- Khomeyni Shahr Location within Iran
- Coordinates: 26°37′06″N 58°02′03″E﻿ / ﻿26.61833°N 58.03417°E
- Country: Iran
- Province: Hormozgan
- County: Bashagard
- District: Gowharan
- Rural District: Dar Absar

Population (2016)
- • Total: 812
- Time zone: UTC+3:30 (IRST)

= Khomeyni Shahr, Hormozgan =

Village in Hormozgan province, Iran

Khomeyni Shahr (خميني شهر) (Note: Also romanized as Khomeynī Shahr) is a village in, and the capital of, Dar Absar Rural District of Gowharan District, Bashagard County, Hormozgan province, Iran.

==Demographics==
===Population===
At the time of the 2006 National Census, the village's population was 356 in 71 households, when it was in Gowharan Rural District of the former Bashagard District of Jask County.
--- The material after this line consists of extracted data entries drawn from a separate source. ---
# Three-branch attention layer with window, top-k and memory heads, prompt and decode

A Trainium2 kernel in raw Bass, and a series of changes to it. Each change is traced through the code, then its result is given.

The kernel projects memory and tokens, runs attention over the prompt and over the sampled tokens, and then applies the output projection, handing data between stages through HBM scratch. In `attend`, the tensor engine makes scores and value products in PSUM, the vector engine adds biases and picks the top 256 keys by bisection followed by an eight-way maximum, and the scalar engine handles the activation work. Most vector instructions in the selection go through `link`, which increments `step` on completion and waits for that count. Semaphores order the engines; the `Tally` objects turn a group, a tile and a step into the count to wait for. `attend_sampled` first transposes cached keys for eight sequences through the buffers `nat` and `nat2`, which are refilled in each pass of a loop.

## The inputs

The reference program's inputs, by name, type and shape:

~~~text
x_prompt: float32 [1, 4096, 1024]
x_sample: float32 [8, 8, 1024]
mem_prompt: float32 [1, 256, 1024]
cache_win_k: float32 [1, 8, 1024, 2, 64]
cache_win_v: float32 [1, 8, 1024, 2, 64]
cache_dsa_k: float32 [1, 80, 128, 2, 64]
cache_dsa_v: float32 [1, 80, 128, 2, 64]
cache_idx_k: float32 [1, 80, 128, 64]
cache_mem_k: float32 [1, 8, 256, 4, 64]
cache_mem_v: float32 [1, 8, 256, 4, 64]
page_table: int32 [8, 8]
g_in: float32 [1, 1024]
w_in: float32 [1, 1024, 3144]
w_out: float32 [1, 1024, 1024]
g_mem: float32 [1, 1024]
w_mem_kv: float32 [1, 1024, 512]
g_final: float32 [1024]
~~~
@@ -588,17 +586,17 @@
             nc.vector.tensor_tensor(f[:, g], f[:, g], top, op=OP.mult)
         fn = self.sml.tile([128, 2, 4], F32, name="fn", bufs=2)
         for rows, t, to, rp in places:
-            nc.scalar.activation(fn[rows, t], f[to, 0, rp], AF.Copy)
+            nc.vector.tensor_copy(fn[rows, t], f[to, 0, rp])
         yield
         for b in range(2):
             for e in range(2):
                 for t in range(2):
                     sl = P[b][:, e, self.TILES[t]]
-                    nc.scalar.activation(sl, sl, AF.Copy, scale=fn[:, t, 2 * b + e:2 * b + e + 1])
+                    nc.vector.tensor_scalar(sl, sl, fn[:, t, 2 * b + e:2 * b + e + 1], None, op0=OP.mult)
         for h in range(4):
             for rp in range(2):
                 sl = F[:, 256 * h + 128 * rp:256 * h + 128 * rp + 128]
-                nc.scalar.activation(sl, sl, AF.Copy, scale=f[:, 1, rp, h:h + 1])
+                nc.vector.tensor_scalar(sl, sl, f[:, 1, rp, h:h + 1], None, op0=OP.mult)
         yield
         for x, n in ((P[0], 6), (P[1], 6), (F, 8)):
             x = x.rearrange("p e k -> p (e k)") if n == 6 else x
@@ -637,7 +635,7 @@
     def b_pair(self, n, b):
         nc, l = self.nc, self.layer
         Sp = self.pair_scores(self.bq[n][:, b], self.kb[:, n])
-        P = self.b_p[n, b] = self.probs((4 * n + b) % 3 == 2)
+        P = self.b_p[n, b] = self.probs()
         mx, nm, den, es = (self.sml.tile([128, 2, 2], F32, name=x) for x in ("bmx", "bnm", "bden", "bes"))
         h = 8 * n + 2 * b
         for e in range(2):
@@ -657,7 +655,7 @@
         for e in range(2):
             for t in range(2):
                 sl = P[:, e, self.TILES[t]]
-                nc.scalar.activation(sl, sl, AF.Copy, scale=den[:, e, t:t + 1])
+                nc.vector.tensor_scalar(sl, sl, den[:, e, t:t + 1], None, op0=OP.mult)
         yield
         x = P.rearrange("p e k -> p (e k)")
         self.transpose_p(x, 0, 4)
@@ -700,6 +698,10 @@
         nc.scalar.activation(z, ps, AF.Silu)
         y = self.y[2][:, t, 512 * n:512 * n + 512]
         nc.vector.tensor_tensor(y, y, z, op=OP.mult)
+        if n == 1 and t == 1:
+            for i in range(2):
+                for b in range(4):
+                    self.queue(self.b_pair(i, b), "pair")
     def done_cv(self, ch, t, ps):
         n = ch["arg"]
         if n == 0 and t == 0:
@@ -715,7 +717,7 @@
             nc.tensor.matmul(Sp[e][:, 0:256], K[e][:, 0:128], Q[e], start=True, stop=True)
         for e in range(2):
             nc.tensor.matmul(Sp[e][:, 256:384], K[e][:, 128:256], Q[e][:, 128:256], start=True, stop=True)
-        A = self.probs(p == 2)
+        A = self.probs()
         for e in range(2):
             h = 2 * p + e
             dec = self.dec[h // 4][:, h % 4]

The following census in 2011 counted 984 people in 85 households, by which time the district had been separated from the county in the establishment of Bashagard County. The rural district was transferred to the new Gowharan District, and Khomeyni Shahr was transferred to Dar Absar Rural District created in the district. The 2016 census measured the population of the village as 812 people in 71 households. It was the most populous village in its rural district.